Nothing but a number should be given: how many lines of the records include "with"?
*** DATA EXCERPTS ***
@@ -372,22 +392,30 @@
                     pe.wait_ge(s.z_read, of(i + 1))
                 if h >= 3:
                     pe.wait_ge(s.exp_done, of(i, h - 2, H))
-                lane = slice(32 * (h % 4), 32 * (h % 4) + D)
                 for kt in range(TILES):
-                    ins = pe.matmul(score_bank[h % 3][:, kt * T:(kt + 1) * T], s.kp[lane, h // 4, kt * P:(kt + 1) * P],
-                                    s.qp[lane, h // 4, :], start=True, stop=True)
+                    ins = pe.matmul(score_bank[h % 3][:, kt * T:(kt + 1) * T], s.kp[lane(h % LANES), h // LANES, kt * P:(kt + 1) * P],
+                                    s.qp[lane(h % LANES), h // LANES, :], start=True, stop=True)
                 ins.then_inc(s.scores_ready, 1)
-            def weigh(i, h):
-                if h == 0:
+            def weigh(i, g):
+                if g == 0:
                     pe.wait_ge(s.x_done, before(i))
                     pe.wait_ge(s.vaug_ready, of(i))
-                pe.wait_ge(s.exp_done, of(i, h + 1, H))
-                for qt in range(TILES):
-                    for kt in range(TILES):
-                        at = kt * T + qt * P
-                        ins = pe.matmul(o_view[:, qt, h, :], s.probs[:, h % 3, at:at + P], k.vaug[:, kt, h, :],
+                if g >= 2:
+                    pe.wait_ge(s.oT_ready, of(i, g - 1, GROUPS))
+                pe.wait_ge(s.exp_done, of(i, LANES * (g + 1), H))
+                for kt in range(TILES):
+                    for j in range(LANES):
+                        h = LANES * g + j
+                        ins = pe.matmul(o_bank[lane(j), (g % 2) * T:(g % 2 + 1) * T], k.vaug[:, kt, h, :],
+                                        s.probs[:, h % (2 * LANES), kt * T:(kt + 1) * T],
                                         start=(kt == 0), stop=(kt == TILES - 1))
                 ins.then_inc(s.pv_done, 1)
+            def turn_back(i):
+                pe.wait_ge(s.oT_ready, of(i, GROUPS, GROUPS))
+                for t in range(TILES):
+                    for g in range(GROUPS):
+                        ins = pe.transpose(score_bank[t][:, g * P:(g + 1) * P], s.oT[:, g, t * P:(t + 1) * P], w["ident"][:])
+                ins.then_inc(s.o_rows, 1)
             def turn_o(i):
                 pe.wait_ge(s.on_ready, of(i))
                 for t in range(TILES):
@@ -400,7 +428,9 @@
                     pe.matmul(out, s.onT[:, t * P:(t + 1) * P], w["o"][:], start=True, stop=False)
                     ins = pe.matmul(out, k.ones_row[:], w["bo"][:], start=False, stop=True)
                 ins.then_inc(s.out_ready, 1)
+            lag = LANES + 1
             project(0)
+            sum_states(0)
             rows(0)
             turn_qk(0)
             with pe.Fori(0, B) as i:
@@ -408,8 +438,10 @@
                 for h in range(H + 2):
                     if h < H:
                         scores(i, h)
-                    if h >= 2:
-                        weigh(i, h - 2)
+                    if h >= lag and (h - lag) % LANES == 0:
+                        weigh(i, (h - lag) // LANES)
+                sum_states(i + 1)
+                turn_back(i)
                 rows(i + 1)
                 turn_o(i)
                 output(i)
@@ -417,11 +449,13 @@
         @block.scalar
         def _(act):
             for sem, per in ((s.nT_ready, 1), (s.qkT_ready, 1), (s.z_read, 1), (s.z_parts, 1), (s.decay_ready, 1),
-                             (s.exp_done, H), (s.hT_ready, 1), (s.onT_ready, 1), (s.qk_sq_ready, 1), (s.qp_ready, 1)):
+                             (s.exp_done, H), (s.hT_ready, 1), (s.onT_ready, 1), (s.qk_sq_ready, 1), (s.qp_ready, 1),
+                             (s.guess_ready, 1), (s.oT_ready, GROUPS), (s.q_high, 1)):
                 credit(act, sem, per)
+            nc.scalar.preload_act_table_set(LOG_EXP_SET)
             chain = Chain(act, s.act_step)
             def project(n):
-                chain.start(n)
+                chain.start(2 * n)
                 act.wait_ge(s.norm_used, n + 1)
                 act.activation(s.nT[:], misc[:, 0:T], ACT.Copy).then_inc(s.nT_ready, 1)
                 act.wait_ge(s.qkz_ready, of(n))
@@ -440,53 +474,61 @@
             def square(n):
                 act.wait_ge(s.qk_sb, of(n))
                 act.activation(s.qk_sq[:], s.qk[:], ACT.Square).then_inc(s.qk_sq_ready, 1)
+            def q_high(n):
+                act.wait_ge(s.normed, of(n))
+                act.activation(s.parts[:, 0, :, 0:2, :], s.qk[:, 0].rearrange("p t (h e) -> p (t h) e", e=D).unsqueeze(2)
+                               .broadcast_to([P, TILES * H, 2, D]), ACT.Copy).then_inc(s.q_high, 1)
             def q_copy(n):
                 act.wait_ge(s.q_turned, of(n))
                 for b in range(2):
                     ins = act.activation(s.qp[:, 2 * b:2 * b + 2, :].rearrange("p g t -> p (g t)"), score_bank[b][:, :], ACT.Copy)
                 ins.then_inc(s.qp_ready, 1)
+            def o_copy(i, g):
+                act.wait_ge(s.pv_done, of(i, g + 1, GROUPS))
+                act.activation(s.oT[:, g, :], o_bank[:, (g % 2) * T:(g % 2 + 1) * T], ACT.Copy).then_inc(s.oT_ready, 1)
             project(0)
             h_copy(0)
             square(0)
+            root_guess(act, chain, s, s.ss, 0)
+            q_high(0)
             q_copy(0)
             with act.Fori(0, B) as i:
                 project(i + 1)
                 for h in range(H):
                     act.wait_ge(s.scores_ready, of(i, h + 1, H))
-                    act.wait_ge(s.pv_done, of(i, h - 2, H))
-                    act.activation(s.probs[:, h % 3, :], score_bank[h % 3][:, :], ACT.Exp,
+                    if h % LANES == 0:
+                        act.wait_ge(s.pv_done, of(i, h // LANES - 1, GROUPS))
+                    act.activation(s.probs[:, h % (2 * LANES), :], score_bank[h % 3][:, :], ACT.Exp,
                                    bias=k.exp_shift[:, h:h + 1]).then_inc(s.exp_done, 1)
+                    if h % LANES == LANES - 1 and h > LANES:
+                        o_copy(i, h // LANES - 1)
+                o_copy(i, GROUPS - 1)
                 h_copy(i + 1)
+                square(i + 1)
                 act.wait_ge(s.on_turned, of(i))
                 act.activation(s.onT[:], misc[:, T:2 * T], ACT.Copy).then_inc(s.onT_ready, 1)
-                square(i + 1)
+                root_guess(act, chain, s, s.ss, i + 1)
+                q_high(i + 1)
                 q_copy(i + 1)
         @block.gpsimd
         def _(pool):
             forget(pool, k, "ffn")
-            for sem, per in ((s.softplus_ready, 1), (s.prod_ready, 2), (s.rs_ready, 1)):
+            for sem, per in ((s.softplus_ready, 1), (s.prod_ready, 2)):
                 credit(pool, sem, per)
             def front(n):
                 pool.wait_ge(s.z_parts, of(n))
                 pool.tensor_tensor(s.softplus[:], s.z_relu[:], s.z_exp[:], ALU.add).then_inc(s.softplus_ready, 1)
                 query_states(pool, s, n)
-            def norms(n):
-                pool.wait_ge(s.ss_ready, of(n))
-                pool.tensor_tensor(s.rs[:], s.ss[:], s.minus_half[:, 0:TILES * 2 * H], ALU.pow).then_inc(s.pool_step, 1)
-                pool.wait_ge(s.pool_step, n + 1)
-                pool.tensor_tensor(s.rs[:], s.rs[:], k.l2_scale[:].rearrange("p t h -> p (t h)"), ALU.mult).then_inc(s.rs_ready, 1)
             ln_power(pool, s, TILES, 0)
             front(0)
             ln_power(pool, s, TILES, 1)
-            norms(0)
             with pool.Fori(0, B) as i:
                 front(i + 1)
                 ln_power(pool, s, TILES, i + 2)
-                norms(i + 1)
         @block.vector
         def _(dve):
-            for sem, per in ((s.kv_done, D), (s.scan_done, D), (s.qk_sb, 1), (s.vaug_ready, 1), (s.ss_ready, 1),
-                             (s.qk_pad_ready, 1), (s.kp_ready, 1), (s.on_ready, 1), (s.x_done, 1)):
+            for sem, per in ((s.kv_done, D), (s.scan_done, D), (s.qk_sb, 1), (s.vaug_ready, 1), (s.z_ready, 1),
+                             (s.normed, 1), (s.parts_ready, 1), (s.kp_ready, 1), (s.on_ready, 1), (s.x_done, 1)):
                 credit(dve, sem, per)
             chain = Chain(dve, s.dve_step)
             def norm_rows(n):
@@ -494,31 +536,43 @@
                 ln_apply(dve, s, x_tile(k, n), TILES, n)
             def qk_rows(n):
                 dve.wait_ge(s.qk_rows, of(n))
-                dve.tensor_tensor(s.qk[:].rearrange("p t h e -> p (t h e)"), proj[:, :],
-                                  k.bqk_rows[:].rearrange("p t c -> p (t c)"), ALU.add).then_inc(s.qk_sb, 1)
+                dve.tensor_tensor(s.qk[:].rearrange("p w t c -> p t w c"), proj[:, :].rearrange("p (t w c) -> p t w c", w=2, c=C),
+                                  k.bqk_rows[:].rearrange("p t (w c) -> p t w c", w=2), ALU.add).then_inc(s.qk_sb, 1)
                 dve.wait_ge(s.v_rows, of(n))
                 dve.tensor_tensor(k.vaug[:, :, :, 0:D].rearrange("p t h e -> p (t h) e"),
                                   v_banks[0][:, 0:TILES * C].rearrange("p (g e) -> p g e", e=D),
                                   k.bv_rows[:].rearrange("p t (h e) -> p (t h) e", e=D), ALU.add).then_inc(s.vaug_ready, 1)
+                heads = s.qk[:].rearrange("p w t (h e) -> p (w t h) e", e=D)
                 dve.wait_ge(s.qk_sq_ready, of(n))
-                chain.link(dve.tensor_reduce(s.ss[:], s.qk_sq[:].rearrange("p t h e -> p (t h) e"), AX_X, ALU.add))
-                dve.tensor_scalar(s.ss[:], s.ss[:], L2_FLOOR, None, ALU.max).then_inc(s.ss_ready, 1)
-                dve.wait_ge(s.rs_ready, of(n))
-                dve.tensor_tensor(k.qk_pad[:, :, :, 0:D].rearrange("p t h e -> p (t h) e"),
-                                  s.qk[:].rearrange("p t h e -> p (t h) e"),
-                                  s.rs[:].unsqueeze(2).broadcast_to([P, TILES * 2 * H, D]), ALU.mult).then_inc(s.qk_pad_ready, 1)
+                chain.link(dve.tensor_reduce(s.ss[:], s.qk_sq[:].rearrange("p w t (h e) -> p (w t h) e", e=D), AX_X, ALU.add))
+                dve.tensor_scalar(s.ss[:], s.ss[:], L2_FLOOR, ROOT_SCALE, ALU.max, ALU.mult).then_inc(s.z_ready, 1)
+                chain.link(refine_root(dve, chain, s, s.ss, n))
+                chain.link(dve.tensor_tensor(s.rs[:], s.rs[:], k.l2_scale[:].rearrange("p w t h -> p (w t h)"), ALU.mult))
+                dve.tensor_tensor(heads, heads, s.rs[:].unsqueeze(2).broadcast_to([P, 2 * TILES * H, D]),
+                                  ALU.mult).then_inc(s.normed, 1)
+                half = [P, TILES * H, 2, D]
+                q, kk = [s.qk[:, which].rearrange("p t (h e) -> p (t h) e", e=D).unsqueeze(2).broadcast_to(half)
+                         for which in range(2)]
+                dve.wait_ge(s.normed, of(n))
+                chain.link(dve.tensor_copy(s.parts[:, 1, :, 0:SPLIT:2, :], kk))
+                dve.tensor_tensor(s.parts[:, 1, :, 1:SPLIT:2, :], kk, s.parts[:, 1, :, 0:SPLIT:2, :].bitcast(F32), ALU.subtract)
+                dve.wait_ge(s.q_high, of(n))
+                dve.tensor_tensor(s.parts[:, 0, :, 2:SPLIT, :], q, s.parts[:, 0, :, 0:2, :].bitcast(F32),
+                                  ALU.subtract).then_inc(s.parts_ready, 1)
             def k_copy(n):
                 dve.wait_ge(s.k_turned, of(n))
***
## RESPONSE TO THE TASK
3